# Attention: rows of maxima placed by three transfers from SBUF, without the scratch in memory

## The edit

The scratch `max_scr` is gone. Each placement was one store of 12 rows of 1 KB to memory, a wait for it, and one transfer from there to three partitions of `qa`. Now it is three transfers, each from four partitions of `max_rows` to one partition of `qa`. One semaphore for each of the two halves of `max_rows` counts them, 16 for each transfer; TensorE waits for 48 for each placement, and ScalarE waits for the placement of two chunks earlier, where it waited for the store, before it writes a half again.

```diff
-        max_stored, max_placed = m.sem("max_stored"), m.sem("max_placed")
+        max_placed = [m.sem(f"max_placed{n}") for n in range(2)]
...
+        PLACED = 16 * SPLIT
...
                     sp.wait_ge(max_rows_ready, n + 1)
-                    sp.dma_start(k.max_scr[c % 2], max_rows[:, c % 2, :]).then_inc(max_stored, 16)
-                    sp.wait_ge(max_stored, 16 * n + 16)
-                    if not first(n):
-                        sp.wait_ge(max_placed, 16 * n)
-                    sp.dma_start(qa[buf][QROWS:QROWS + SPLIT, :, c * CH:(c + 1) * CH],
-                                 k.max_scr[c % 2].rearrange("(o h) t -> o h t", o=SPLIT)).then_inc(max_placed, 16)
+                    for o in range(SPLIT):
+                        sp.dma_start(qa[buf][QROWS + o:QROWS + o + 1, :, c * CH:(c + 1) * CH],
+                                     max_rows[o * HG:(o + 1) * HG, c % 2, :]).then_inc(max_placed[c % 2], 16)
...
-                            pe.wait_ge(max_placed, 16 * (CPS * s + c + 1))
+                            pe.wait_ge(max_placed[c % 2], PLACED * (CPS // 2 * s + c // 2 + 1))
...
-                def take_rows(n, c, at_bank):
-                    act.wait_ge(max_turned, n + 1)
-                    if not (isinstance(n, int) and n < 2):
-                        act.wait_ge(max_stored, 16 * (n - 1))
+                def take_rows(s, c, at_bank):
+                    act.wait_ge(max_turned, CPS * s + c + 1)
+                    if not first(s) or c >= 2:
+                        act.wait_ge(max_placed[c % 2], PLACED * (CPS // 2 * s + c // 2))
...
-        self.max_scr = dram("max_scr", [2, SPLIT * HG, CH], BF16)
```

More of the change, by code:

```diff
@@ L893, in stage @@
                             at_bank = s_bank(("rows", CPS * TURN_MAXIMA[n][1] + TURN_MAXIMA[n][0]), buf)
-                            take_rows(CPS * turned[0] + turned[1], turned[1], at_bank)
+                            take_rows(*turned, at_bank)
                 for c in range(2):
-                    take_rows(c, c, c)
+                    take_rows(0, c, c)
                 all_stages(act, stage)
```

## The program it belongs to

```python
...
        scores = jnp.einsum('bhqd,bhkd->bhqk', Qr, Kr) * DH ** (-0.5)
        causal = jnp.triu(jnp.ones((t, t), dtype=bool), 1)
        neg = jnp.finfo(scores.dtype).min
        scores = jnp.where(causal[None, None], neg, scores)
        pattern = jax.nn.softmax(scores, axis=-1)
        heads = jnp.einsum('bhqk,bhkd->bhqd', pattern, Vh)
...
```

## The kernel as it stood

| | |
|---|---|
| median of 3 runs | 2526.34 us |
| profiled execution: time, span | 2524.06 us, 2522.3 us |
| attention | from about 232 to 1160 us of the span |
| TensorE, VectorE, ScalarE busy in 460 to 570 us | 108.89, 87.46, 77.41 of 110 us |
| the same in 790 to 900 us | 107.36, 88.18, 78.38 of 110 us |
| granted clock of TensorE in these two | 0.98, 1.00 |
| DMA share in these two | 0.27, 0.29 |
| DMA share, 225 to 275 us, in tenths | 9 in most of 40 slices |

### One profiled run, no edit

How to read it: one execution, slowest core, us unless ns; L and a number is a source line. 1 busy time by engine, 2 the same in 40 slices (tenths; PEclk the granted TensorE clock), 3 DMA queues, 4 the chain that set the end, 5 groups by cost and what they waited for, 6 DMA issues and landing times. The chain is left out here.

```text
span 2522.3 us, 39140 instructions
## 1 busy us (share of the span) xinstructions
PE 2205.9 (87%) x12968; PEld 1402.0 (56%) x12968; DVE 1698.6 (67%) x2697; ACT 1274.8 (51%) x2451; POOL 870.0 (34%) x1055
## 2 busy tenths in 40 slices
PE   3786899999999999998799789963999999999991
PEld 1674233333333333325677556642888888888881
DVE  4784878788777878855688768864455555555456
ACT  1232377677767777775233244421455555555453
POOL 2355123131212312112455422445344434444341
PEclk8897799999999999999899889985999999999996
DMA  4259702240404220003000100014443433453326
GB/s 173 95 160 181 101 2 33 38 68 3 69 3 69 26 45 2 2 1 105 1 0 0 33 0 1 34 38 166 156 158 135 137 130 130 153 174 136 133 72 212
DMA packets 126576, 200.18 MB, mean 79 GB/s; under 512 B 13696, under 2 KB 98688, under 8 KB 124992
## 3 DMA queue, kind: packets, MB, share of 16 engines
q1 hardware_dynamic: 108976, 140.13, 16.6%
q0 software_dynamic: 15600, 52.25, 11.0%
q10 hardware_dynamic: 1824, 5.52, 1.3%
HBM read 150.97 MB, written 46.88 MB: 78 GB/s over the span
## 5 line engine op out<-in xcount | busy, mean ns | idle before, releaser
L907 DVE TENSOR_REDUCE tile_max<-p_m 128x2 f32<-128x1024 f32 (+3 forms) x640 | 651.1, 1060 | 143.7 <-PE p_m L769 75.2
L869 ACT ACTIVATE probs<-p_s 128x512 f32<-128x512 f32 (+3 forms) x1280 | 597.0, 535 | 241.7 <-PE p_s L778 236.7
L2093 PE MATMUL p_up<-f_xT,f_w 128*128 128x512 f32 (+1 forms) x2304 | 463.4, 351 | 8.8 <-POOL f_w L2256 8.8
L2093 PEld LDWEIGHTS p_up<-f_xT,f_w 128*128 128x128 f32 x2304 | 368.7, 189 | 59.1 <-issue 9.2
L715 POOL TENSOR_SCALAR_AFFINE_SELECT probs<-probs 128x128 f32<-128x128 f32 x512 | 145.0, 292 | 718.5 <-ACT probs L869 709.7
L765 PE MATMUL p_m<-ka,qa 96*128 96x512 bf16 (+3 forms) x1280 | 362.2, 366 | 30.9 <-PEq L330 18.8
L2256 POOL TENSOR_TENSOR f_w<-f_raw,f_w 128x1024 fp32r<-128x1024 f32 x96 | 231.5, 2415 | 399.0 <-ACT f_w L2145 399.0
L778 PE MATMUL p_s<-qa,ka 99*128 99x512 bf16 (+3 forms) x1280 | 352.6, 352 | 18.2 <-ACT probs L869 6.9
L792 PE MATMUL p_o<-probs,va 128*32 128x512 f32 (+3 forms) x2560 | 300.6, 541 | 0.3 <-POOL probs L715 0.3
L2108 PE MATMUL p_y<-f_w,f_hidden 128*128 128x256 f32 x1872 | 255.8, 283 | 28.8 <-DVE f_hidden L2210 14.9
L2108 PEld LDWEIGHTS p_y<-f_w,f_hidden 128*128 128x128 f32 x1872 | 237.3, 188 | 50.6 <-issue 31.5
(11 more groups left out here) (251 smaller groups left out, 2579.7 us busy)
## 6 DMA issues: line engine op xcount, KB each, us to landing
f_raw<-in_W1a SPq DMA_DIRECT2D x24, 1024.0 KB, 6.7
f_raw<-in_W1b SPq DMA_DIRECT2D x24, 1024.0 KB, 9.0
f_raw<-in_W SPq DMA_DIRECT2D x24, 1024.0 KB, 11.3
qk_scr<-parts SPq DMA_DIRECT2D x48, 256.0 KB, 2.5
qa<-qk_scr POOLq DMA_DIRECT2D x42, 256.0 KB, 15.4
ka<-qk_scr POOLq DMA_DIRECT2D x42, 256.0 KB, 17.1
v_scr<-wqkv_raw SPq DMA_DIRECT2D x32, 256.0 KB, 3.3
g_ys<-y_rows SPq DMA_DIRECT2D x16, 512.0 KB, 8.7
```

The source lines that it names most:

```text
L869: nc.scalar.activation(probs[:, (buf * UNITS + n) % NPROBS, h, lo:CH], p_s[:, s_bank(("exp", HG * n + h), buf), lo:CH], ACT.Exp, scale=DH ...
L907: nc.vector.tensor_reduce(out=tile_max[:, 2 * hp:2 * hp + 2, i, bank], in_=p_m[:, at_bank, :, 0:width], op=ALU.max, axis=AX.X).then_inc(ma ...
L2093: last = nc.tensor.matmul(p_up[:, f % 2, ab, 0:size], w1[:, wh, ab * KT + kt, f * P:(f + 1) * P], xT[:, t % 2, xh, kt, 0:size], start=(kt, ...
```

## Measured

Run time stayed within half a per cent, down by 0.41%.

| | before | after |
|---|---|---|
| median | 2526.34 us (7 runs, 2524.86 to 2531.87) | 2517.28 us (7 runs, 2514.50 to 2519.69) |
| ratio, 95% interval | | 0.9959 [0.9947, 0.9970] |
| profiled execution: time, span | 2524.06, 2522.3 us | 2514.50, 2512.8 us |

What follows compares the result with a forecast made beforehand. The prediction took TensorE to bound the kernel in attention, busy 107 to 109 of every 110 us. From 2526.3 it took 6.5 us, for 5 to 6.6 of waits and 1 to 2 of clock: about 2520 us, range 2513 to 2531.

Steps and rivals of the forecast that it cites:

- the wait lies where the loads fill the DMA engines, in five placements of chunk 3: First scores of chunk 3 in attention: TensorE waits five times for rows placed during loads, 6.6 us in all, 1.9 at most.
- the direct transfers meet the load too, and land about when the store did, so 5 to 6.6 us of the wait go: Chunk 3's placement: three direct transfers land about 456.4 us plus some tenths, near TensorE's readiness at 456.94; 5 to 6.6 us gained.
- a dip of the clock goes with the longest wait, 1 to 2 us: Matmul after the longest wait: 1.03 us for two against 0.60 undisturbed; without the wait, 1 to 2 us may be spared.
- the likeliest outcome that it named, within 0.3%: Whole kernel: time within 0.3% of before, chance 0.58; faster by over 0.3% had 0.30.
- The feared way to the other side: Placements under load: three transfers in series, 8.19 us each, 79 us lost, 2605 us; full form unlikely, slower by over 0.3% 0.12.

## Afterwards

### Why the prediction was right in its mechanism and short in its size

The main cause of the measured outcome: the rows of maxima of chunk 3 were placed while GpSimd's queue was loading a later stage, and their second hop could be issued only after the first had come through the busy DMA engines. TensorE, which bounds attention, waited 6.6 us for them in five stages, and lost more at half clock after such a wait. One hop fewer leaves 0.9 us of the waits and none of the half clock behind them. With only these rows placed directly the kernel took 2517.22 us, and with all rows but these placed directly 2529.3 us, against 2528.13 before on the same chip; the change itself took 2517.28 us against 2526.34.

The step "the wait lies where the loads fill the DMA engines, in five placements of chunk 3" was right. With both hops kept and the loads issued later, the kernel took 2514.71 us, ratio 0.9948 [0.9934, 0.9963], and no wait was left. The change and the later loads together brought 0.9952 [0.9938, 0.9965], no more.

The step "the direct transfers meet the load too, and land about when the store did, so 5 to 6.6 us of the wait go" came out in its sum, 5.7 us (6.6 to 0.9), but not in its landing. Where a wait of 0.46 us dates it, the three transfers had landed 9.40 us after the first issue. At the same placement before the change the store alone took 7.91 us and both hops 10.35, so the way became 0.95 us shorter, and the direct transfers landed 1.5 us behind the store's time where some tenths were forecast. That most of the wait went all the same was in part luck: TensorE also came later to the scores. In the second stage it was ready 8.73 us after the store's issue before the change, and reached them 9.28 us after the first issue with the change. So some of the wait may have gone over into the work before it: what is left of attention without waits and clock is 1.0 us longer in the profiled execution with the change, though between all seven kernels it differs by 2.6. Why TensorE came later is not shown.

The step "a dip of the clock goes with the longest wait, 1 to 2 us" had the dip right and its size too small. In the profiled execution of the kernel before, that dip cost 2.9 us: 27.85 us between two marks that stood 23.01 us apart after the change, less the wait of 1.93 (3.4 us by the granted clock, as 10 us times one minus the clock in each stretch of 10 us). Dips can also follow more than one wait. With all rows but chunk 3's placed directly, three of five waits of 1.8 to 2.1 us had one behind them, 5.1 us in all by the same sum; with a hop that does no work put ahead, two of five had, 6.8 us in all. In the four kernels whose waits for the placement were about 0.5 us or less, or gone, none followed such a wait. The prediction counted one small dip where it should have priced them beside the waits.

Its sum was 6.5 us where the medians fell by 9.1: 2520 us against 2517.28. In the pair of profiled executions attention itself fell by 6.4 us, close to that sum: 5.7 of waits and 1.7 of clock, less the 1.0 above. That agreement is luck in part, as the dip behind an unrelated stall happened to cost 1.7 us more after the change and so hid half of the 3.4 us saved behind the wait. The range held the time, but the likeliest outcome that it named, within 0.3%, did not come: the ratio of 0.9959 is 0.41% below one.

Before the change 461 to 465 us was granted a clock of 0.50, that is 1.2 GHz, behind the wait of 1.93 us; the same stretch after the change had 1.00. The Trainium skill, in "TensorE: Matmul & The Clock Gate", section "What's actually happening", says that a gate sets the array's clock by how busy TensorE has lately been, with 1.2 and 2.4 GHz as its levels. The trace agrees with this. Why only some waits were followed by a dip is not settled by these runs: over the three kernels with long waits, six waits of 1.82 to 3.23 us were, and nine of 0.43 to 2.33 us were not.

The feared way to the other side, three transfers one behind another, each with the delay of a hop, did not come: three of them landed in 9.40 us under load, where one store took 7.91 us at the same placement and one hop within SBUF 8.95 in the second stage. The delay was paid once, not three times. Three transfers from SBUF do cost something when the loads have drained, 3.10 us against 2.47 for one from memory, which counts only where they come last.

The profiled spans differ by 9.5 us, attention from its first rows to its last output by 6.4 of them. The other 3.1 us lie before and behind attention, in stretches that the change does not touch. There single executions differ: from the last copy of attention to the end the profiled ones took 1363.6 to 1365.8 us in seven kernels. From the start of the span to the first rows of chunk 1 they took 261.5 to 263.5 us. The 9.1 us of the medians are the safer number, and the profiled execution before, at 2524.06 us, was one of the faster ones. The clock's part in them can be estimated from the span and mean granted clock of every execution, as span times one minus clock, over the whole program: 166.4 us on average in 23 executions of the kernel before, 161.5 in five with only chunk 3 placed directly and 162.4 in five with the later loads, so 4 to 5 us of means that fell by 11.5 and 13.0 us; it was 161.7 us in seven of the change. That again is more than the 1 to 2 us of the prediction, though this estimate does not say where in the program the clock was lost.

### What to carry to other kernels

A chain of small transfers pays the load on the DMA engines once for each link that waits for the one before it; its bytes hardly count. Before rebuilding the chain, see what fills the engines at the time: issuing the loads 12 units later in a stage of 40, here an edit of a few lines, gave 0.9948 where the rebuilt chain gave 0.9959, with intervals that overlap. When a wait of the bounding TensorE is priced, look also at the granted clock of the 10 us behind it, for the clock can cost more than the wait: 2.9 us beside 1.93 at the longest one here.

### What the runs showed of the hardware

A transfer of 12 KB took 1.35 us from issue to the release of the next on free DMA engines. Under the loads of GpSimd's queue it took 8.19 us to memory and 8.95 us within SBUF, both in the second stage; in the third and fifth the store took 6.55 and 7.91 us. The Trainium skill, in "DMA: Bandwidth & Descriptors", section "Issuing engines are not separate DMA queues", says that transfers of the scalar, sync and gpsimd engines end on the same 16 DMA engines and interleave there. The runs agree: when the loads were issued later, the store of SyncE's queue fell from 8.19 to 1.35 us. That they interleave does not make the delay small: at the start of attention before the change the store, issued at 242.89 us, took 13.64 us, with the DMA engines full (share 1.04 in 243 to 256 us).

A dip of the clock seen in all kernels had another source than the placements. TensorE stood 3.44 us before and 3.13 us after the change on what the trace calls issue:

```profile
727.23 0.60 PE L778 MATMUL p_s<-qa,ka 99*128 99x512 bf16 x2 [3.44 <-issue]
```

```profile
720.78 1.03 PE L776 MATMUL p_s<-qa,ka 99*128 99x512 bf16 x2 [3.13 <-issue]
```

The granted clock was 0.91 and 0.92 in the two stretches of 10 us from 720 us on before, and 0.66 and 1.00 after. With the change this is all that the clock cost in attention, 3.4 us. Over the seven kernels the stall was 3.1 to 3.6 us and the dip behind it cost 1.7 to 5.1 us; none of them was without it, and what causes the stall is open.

[Task] Keep only the lines of the listing that contain the word "xcount", and copy them.

[Reply]
## 5 line engine op out<-in xcount | busy, mean ns | idle before, releaser
## 6 DMA issues: line engine op xcount, KB each, us to landing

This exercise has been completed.